Near Madison Square, she paused before the window of a florist’s, and raising her veil, gazed longingly at the glowing mass of blossoms, which Nineteenth Century skill and wealth in defiance of isothermal lines, and climatic limitations force into perfection, in, and out of season. The violet eyes and crocus fingers of Spring smiled and quivered, at sight of the crimson rose heart, and flaming paeony cheeks of royal Summer; and creamy and purple chrysanthemums that quill their laces over the russet robes of Autumn, here stared in indignant amazement, at the premature presumption of snowy regal camellias, audaciously advancing to crown the icy brows of Winter. All latitudes, all seasons have become bound vassals to the great God Gold; and his necromancy furnishes with equal facility the dewy wreaths of orange flowers that perfume the filmy veils of December brides—and the blue bells of spicy hyacinths which ring “Rest” over the lily pillows, set as tribute on the graves of babies, who wilt under August suns.
From early childhood, an ardent love of beauty had characterized this girl, whose covetous gaze wandered from a gorgeous scarlet and gold orchid nodding in dreams of its habitat, in some vanilla scented Brazilian jungle, to a bed of vivid green moss, where skilful hands had grouped great drooping sprays of waxen begonias, coral, faint pink, and ivory, all powdered with gold dust like that which gilds the heart of water-lilies.
Such treasures were reserved for the family of Dives; and counting her pennies, Beryl entered the store, where instantaneously the blended breath of heliotrope, tube-rose and mignonette wafted her across the ocean, to a white-walled fishing village on the Cornice, whose gray rocks were kissed by the blue lips of the Mediterranean.
“What is the price of that cluster of Niphetos buds?”
“One dollar.”
“And that Auratum—with a few rose geranium leaves added?”
“Seventy-five cents. You see it is wonderfully large, and the gold bands are so very deep.”
She put one hand in her pocket and fingered a silver coin, but poverty is a grim, tyrannous stepmother to tender aestheticism, and prudential considerations prevailed.

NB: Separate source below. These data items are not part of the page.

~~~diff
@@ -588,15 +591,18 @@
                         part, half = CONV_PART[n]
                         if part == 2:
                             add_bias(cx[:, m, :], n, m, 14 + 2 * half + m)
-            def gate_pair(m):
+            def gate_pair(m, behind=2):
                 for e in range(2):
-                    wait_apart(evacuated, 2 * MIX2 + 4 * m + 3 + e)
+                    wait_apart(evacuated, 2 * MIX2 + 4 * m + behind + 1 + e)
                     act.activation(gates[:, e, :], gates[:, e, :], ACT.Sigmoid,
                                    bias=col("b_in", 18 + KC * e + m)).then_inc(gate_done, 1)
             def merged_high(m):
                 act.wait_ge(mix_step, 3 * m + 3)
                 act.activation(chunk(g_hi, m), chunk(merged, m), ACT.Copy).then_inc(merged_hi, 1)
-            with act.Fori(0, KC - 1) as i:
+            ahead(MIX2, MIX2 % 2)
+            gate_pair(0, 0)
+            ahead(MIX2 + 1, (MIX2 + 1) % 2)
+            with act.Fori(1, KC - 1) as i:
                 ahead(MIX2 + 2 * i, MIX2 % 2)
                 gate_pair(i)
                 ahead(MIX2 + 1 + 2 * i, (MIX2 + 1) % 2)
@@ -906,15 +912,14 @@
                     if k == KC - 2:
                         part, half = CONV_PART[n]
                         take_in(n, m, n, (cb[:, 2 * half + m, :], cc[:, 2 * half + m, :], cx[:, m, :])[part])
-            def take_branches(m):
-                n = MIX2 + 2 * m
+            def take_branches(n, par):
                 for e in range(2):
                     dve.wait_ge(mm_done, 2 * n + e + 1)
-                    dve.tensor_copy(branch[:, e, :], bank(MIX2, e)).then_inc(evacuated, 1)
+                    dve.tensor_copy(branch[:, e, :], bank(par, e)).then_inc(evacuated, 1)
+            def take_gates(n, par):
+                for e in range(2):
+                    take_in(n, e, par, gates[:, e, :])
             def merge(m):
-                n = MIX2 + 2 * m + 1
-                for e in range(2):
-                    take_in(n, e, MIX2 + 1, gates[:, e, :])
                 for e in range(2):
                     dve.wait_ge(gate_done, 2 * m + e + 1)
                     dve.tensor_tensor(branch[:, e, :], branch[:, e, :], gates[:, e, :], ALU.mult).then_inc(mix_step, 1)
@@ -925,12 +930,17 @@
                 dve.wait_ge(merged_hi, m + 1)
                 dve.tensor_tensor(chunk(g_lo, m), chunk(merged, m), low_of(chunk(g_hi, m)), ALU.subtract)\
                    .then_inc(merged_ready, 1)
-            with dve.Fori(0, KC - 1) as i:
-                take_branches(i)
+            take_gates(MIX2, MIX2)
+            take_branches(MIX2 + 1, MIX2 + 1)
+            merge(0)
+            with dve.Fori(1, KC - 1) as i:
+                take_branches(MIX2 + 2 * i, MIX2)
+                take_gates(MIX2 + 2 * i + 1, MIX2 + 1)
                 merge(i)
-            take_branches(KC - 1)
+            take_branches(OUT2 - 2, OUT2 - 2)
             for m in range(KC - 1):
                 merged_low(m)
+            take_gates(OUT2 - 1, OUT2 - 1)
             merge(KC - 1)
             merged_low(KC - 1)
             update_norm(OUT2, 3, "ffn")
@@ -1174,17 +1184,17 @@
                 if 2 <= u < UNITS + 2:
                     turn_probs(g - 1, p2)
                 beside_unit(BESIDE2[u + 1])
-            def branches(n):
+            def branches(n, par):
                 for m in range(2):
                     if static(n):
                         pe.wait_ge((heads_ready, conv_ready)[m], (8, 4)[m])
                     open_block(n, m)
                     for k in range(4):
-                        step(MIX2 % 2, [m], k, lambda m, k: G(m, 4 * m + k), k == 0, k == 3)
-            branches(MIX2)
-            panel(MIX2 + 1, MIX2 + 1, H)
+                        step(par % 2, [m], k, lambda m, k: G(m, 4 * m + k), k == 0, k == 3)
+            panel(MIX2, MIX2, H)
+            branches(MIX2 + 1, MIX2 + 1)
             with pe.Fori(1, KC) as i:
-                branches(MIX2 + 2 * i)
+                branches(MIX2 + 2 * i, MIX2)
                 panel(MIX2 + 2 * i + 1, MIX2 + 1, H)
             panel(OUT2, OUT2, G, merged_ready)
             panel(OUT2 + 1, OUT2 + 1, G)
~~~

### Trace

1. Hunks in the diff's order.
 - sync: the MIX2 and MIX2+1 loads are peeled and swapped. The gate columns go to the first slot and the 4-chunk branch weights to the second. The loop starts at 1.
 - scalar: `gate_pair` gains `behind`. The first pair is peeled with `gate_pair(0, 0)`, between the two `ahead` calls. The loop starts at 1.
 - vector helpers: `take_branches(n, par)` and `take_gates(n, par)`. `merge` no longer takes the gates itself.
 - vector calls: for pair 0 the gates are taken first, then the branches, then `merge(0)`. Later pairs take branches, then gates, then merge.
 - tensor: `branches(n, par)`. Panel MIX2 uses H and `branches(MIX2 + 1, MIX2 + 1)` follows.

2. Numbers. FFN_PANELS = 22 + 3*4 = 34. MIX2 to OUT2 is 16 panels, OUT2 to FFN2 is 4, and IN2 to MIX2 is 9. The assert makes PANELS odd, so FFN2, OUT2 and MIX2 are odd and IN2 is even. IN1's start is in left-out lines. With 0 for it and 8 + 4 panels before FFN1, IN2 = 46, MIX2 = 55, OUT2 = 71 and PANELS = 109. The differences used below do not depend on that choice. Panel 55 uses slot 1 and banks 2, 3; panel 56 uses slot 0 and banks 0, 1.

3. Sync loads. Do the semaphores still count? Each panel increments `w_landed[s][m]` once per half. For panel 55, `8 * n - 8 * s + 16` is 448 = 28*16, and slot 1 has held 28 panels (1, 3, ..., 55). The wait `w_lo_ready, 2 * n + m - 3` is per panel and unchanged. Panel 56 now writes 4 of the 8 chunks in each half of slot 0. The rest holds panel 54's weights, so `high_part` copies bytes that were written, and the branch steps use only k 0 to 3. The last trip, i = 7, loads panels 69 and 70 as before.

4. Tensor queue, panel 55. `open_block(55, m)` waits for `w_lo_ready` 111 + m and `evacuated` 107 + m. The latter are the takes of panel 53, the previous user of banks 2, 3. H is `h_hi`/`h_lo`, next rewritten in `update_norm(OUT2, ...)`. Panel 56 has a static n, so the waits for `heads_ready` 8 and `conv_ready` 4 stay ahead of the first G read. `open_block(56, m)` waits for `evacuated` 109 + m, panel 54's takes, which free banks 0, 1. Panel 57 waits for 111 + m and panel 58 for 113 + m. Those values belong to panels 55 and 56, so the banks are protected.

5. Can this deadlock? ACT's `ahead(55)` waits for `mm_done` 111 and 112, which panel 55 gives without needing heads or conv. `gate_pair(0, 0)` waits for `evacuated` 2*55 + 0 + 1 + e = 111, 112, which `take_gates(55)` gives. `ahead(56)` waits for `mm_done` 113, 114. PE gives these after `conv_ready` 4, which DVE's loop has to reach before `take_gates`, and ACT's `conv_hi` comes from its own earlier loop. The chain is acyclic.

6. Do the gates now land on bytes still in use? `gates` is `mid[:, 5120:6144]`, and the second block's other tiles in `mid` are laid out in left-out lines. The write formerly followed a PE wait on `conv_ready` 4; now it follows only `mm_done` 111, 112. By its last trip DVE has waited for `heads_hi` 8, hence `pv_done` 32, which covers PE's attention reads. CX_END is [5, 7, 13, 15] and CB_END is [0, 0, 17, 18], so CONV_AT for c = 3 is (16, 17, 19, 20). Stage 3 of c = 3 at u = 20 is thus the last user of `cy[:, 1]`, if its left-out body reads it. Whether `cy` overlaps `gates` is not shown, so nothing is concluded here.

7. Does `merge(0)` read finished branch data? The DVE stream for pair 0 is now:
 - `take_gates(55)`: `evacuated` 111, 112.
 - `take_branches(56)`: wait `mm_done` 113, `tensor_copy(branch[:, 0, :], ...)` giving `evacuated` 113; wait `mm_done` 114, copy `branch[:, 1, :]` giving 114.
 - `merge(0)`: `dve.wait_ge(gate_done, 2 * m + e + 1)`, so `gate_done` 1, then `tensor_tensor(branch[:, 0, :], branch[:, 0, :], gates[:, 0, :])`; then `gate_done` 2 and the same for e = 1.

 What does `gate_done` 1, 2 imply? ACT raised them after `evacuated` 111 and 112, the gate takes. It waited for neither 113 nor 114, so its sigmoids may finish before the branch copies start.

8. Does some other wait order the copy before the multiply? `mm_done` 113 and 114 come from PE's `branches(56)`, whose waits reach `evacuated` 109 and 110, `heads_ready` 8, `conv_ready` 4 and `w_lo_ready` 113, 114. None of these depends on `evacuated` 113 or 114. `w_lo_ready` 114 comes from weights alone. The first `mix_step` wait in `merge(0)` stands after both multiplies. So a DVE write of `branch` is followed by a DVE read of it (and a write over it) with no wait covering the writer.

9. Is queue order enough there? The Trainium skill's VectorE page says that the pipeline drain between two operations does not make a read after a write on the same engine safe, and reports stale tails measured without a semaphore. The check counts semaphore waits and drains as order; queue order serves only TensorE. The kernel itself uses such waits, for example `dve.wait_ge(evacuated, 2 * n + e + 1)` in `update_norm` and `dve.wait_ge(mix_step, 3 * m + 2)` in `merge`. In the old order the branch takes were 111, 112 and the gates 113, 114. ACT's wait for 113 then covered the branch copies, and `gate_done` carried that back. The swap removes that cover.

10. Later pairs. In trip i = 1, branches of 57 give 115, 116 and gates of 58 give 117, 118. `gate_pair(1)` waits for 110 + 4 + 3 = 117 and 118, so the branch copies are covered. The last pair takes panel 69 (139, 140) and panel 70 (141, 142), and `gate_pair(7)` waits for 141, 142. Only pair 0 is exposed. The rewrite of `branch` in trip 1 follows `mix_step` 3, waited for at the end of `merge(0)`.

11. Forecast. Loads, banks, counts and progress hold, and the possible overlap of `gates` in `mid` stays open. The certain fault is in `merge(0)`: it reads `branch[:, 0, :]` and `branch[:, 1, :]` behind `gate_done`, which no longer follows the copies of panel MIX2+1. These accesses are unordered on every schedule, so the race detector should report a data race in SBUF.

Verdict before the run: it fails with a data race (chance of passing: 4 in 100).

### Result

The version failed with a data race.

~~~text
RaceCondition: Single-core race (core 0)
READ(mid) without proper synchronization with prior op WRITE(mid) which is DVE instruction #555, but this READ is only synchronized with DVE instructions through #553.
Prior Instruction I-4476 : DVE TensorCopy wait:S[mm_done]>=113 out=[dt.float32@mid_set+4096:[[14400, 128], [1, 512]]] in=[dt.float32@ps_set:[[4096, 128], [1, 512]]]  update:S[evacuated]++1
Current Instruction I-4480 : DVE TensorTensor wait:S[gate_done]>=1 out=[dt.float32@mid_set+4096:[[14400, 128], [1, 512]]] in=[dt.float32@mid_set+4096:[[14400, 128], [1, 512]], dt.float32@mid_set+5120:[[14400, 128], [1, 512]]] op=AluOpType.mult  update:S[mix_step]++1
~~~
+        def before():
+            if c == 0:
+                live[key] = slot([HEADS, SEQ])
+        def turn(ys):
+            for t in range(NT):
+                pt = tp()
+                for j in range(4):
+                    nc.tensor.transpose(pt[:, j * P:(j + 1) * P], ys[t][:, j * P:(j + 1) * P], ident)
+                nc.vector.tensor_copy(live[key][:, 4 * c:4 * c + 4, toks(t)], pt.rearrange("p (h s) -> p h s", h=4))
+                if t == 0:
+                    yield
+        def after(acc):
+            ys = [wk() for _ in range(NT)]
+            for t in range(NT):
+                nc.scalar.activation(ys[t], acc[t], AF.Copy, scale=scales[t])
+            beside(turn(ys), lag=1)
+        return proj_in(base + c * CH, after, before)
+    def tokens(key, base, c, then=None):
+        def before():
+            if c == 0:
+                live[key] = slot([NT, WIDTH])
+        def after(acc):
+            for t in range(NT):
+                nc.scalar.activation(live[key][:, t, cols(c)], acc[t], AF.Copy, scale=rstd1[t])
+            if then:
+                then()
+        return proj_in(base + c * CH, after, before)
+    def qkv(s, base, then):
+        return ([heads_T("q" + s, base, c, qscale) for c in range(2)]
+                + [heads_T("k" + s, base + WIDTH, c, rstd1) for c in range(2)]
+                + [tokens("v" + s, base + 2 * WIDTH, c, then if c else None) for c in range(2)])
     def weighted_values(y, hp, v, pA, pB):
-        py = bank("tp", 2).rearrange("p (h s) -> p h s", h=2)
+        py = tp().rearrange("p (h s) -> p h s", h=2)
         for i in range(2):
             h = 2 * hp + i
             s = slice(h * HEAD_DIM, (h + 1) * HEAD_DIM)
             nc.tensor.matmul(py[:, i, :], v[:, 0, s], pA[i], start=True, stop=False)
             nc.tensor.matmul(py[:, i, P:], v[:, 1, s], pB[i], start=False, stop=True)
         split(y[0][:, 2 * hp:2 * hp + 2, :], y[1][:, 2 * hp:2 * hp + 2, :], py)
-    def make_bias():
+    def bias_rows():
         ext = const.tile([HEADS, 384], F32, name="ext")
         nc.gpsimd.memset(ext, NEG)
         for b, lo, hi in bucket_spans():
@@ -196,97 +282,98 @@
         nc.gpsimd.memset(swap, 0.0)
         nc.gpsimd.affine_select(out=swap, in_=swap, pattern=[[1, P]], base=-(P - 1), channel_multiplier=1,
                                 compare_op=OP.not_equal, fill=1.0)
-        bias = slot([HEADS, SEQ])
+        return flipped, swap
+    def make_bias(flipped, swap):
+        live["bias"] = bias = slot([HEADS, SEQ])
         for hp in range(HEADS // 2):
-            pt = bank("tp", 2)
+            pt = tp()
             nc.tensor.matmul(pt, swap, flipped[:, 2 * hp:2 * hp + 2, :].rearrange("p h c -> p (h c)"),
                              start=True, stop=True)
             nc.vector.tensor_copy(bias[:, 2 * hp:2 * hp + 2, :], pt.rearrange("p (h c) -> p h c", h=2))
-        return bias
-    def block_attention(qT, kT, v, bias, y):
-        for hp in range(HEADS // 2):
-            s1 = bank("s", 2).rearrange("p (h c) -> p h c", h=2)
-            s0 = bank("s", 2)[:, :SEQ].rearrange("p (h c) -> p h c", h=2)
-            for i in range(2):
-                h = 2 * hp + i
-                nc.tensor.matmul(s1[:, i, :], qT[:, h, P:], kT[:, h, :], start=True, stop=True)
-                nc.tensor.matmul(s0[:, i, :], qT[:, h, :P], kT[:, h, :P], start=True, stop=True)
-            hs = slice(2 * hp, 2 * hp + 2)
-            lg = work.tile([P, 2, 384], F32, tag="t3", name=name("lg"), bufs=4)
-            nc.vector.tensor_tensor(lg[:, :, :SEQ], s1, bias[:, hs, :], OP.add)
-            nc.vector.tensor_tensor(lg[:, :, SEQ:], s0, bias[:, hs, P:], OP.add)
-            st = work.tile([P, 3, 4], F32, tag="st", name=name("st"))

“Give me twenty-five cents worth of those pale blue double violets, with a sprig of lemon verbena, and a fringe of geranium leaves.”
She laid the money on the counter, and while the florist selected and bound the blossoms into a bunch, she arrested his finishing touch.
“Wait a moment. How much more for one Grand Duke jasmine in the centre?”
“Ten cents, Miss.”
She added the dime to the pennies she could ill afford to spare from her small hoard, and said: “Will you be so kind as to sprinkle it? I wish it kept fresh, for a sick lady.”
Dusky shadows were gathering in the gloomy hall of the old tenement house, when Beryl opened the door of the comfortless attic room, where for many months she had struggled bravely to shield her mother from the wolf, that more than once snarled across the threshold.